How to bring data from external text files into SAS environment ?
Creating SAS Datasets,
This can be done in two ways,
(1) Entering raw data directly using Cards statement
(2) Importing data into SAS from other PC files
Entering raw data directly using Cards/ datalines statement, this is called as
Input method
There are four different input methods,
1. List input,
2. Column input,
3. Named input
4. Formatted input methods
• List input method:
Example:
Data Emp_data;
input EmpID EName $ Dept $;
cards;
101 Rick IT
102 Dan OPS
103 Tusar IT
104 Pranav OPS
105 Rasmi FIN
Run;
Proc print data=Emp_data;
Run;
List input method is the easiest input method to use because, as shown in the example you
simply list the variable names in the same order as the corresponding data values.
The main restrictions are,
• Data values must be separated by at least one blank space
• Data values must be entered following the variable names order
• Missing values must be represented by a period. (A blank field causes the matching of
variable names and values to get out of sync.)
• Character values can't contain embedded blanks.
• The default length of character values is 8 bytes. A longer value is truncated when it is
written to the data set.
• Data must be in standard character or numeric format.
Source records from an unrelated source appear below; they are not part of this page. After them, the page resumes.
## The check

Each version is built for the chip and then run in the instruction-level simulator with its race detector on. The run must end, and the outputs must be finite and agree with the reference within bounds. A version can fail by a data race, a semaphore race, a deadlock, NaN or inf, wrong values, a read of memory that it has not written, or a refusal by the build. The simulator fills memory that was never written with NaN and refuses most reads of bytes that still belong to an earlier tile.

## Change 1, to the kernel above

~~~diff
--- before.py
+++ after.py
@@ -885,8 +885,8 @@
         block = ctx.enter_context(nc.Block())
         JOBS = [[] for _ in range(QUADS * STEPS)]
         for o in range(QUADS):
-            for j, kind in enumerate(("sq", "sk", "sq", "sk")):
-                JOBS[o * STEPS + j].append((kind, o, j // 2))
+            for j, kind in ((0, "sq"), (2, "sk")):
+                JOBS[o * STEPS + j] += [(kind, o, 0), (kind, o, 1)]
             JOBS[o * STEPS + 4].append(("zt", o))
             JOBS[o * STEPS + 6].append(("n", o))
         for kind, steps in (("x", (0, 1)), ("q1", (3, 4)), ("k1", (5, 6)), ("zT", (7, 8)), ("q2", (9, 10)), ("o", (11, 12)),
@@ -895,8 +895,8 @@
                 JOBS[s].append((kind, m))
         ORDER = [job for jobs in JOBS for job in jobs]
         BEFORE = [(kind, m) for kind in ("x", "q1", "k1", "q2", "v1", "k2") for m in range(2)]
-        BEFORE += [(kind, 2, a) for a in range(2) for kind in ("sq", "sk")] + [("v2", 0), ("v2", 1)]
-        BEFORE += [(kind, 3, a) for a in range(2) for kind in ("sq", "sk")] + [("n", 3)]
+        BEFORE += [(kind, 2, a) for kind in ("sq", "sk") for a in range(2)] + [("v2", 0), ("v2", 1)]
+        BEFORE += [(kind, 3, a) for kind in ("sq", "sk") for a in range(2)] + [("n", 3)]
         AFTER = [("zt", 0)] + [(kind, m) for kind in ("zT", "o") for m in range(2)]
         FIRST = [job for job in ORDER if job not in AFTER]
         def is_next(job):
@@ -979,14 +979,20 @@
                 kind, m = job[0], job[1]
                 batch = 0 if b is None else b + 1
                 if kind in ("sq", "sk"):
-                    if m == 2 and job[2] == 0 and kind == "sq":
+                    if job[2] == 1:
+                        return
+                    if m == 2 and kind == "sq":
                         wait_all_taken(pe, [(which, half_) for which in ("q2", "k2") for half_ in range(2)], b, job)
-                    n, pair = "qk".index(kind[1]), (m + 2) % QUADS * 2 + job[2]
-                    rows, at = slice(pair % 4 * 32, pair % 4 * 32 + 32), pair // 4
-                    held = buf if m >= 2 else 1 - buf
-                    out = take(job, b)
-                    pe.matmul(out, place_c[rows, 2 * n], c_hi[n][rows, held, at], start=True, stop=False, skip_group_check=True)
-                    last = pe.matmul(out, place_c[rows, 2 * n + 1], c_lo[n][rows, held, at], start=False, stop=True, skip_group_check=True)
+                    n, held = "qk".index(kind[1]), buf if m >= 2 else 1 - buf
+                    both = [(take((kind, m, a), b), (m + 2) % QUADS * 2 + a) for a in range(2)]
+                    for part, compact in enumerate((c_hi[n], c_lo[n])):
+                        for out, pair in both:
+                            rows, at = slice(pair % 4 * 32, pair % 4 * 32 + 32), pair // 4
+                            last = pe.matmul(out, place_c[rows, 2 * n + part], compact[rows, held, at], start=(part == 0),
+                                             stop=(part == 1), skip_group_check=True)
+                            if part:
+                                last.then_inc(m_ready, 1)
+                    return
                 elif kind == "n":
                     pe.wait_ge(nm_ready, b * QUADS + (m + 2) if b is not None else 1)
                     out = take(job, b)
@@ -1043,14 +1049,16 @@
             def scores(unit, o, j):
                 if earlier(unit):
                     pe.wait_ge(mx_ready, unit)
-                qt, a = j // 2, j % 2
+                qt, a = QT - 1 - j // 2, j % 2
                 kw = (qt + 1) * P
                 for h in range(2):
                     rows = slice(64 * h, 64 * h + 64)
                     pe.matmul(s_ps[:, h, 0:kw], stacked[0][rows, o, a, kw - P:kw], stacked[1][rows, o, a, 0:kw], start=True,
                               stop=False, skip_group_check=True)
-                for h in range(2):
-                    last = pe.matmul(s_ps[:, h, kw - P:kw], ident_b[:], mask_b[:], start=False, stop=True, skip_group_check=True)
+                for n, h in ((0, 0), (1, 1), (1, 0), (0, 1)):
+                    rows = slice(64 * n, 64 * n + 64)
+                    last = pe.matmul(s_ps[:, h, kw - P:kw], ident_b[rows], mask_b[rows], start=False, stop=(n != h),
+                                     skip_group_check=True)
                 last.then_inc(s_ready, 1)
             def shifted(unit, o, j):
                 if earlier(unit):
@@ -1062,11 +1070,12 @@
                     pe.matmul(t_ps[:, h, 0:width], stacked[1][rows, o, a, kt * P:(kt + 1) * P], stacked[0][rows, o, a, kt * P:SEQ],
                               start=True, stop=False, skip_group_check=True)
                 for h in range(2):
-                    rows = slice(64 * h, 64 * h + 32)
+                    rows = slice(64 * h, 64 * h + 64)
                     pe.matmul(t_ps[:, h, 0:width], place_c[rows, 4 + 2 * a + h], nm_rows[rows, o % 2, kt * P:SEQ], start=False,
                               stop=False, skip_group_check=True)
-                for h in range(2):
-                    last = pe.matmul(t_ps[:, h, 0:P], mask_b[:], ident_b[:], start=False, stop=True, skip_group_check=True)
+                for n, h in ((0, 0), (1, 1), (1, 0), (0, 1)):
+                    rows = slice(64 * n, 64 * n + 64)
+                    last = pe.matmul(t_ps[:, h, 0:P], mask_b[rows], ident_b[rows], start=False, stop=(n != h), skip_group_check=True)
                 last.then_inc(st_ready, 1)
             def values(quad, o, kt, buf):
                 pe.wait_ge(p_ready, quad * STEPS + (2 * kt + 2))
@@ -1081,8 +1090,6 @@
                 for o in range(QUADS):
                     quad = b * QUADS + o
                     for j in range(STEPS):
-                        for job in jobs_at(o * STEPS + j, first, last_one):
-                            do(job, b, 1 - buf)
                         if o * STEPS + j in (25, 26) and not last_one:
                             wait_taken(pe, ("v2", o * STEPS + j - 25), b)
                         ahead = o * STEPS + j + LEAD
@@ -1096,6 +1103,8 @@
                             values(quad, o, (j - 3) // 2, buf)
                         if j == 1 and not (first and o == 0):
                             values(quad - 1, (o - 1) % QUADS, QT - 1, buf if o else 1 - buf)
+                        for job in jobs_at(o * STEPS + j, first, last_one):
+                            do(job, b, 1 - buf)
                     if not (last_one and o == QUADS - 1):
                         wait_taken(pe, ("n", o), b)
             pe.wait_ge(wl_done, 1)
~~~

Advanced list input method:
We can overcome the restrictions in this list input method by, by using advanced list
input method,
• The length restriction we can overcome by using length statement
• The embedded blank spaces restriction by putting ‘:&’ after the variable name and before
the $ symbol and maintain extra blank spaces between the data values.
Data Emp_data;
length EName$ 15.
input EmpID EName:& $ Dept $ ;
cards;
101 Rick IT
102 Dan OPS
103 Tusar IT
104 Pranav goswami OPS
105 Rasmi FIN
Run;
Proc print data=Emp_data;
Run;
• Column Input method:
Example
Data Emp_data;
input EmpID 1-3 EName $ 4-17 Dept $20-22;
cards;
101Rick IT
102Dan OPS
103Tusar IT
104Pranab goswami OPS
105Rasmi FIN
Run;
Proc print data=Emp_data;
Run;
In this method, we use the width of the columns to specify the value i.e., from which position to
which position the first variable value is there
The main advantages of this method are,
• Data values need not be separated by blank space
• Missing values need not be represented by a period/placeholder
• Character values can contain embedded blanks.
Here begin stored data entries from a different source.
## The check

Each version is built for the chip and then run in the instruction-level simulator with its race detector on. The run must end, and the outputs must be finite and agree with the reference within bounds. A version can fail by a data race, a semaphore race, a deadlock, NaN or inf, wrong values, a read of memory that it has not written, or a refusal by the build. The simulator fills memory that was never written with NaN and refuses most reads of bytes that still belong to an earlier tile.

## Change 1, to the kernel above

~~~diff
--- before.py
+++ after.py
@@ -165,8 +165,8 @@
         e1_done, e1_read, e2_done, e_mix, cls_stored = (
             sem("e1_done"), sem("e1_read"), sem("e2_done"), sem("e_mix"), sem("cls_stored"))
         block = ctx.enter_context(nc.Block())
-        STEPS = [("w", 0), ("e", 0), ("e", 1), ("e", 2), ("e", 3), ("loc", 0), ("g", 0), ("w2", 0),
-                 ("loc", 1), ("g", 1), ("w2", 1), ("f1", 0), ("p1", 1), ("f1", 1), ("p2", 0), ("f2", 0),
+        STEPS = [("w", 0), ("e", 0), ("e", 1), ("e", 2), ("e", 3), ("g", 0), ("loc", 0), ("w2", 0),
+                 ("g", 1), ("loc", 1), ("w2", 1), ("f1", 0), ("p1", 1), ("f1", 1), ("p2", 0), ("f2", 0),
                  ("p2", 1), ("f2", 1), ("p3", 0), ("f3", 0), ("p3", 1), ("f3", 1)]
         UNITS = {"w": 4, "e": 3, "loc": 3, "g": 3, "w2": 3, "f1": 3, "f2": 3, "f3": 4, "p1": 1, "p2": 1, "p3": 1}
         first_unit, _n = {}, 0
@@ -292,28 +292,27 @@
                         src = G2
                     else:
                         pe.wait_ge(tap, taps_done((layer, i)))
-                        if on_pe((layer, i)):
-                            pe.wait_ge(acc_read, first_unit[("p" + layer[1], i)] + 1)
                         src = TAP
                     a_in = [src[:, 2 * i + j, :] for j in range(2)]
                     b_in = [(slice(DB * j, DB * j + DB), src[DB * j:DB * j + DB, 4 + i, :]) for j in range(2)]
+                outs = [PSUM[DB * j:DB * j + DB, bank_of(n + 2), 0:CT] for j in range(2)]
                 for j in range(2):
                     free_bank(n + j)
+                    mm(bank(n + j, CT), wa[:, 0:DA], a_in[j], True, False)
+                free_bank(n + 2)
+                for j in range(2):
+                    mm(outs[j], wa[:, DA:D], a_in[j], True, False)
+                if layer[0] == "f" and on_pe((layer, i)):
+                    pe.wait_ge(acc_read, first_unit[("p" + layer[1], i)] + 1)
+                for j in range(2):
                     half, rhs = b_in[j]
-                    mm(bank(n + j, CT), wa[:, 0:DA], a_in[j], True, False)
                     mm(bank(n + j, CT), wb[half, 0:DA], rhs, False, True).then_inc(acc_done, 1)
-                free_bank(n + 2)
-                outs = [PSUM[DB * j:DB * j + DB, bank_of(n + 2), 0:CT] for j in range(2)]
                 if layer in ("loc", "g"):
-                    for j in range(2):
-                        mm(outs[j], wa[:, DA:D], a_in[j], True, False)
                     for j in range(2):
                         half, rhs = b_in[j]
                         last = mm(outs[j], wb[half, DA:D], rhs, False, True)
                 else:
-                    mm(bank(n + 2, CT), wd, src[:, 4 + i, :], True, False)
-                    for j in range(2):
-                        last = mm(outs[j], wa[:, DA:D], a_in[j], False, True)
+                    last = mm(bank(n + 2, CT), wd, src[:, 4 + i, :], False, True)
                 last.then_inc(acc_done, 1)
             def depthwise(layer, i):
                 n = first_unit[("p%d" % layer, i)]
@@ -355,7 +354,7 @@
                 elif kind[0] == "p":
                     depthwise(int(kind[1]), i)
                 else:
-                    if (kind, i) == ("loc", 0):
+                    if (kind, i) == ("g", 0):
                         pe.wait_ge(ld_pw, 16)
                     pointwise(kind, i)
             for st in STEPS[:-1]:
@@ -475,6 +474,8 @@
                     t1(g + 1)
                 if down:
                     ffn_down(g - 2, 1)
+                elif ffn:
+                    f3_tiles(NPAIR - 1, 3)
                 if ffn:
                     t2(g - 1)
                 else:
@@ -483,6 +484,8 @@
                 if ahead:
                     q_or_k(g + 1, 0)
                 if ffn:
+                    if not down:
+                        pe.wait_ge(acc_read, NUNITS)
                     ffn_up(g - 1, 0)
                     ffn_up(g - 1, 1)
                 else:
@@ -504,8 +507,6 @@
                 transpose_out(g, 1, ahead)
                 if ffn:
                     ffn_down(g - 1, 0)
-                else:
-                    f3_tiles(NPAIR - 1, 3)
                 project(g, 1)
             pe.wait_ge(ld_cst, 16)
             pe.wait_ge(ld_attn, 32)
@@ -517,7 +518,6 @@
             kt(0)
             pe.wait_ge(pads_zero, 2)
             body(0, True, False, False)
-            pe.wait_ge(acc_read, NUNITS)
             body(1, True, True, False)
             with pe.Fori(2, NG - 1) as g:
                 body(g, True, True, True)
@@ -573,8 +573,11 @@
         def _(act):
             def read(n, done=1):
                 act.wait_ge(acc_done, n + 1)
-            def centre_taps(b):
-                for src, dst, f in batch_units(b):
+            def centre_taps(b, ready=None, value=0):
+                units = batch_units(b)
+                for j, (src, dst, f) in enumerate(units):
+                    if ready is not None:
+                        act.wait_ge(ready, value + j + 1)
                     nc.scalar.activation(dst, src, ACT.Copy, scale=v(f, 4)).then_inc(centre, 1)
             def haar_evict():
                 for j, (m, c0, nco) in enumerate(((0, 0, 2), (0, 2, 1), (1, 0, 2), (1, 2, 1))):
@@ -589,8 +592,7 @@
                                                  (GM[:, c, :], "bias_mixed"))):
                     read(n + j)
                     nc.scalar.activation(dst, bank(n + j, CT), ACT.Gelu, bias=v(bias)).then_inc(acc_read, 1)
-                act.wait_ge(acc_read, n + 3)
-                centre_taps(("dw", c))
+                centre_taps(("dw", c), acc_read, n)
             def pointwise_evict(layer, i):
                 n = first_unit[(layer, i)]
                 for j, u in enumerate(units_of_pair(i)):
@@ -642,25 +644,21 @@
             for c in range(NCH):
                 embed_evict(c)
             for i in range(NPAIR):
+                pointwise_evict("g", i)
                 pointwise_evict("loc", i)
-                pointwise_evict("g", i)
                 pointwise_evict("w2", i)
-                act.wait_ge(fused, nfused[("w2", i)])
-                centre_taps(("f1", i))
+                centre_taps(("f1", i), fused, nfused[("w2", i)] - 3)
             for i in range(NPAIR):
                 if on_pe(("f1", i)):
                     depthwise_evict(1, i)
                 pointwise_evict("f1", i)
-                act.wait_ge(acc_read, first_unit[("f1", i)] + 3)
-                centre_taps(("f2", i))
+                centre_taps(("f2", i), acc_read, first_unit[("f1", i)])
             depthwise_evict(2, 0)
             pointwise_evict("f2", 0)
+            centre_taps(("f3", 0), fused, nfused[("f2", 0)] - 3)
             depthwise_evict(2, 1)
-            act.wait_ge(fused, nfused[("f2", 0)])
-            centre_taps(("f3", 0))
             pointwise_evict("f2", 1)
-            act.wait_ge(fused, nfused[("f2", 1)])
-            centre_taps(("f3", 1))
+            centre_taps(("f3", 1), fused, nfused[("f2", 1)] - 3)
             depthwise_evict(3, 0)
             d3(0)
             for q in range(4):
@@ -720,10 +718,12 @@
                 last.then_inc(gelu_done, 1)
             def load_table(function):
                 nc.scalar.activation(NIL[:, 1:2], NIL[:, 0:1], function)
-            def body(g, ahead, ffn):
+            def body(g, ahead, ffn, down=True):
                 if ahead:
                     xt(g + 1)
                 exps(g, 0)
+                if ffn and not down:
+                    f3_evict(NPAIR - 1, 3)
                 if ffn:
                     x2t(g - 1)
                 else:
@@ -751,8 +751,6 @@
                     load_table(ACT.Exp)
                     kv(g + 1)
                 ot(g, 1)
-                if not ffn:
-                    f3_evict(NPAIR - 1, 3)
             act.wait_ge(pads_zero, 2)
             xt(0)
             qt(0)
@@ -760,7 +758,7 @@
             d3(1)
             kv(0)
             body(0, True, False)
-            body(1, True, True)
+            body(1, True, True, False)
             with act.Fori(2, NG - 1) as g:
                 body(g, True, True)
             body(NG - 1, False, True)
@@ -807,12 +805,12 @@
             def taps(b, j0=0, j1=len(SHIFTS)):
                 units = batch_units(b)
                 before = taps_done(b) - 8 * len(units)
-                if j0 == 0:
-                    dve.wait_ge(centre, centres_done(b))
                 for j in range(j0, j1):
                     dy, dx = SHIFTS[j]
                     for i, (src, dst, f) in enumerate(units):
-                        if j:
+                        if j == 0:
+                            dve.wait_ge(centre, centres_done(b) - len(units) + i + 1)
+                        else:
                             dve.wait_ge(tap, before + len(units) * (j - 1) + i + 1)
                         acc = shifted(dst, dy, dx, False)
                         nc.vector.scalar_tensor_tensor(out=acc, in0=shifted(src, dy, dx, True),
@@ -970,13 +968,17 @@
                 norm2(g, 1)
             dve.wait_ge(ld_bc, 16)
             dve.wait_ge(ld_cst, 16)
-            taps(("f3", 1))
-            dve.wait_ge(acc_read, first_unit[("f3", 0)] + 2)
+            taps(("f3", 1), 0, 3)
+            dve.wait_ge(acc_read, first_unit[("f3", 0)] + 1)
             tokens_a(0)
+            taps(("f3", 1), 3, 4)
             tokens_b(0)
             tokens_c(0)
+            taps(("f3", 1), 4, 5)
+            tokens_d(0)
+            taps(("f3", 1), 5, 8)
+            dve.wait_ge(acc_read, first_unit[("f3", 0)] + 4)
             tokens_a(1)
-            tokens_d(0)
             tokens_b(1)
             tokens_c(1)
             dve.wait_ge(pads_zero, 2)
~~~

• The length of character values can be more than 8 bytes
The restrictions,
• In the same field/line on all the data input lines (Every variable data value should start at the
same position)
• In standard numeric or character form
• Formatted input method:
Data Emp_data;
input @1 EmpID 3. @4 EName $ 14. @20 Dept $ 3. ;
cards;
101Rick IT
102Dan OPS
103Tusar IT
104Pranab goswami OPS
105Rasmi FIN
Run;
Proc print data=Emp_data;
Run;
In this method, we use the pointers to the columns to specify the value i.e., from which position
the value is starting to how many characters/positions it is holding
The main advantages of this method are,
• Data values need not be separated by blank space (if data values are separated by blank
space then we no need to represent the length of the column i.e.,
• Missing values need not be represented by a period/placeholder
• Character values can contain embedded blanks.
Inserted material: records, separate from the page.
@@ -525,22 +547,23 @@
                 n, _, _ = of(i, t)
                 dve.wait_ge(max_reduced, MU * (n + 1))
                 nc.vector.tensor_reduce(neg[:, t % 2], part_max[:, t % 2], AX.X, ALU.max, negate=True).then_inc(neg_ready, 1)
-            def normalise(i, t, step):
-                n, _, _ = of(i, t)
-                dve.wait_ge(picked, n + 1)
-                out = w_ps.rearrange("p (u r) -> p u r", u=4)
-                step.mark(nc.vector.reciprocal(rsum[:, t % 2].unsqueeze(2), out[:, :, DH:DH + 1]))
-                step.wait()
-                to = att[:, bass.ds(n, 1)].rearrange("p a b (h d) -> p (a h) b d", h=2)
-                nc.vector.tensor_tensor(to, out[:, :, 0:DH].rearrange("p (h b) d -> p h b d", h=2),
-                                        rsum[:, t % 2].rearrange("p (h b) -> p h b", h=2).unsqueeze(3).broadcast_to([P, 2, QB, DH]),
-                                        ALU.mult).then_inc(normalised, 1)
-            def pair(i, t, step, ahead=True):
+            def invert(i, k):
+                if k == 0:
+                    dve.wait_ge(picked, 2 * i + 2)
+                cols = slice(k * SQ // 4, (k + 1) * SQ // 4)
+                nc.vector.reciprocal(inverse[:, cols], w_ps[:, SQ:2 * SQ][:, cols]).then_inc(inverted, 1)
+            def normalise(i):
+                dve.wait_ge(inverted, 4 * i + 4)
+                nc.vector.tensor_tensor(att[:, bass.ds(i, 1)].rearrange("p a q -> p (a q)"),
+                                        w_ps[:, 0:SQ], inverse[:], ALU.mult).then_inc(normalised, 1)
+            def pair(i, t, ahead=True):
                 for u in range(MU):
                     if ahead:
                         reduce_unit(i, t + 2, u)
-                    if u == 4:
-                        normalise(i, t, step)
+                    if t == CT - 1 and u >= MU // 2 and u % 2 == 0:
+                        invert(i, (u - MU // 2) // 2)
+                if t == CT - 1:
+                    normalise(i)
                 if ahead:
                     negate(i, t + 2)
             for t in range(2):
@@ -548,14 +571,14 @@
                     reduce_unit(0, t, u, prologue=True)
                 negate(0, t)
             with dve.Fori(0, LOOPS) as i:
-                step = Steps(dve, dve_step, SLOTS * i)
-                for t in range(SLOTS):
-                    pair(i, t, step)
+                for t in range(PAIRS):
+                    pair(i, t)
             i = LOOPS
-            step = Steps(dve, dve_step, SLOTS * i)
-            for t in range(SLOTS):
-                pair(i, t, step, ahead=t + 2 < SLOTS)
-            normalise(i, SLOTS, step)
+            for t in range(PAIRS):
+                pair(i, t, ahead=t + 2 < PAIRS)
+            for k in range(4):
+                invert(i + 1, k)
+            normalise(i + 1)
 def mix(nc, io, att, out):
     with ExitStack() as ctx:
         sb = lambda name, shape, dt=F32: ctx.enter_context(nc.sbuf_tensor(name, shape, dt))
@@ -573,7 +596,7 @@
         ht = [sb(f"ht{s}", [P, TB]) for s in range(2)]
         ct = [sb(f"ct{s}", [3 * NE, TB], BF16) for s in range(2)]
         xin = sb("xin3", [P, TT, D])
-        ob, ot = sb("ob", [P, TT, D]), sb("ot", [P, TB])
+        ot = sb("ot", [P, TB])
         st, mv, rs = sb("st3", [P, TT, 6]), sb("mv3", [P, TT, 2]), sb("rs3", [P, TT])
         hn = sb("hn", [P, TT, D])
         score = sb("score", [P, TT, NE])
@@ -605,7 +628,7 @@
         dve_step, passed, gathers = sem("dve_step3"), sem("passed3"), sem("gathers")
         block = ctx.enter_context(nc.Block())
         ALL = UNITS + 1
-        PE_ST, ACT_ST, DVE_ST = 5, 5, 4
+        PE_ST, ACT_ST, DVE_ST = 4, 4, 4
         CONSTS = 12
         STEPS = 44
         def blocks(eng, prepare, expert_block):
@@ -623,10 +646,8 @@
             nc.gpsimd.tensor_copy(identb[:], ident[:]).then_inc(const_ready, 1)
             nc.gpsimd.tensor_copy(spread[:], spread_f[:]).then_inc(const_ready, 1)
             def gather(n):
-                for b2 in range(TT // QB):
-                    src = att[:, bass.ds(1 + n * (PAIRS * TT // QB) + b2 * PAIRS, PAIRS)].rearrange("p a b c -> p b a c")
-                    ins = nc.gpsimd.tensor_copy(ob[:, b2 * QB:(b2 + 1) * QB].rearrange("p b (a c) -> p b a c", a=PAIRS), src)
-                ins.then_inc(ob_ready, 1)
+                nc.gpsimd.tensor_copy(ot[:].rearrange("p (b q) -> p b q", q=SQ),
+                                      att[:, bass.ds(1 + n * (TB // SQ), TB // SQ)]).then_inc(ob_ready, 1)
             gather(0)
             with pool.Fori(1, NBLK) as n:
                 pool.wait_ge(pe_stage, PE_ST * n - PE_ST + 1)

• The length of character values can be more than 8 bytes/characters
• Need not to be in standard numeric or character form
The restrictions,
• In the same field/line on all the data input lines (Every variable data value should start at the
same position)
• Named input:
Data Emp_data;
input EmpID= EName= $ Dept= $ ;
cards;
EmpID=101 EName= Rick Dept= IT
EName= Dan
EmpID=102 Dept= OPS
Dept= IT
EmpID=103 EName= Tusar
EName= Pranab goswami
EmpID=104 Dept= OPS
Dept= FIN
EmpID=105 EName= Rasmi
Run;
Proc print data=Emp_data;
Run;
In named input method we have specify the variable names in front of each data value.
Output method:
In this method, we import the data into SAS from external files/sources using infile or input
statements
Infile Options:
Flow over:
It is a default nature of the SAS, it reads line by line and observation for one observation, If any value is missing in raw data, SAS catches the next value, this concept is called Flowover. Here missing
values should be represented with period
Missover option:
When you have the missing values you can use the missover option instead of assigning a period for missing values.
Truncover option:
When you have the missing values you can use the Truncover option instead of assigning a period for missing values. However, it returns the same results as missover.
Stopover:
Tells SAS to stop reading when you find a missing record and print the data it already in the
data set.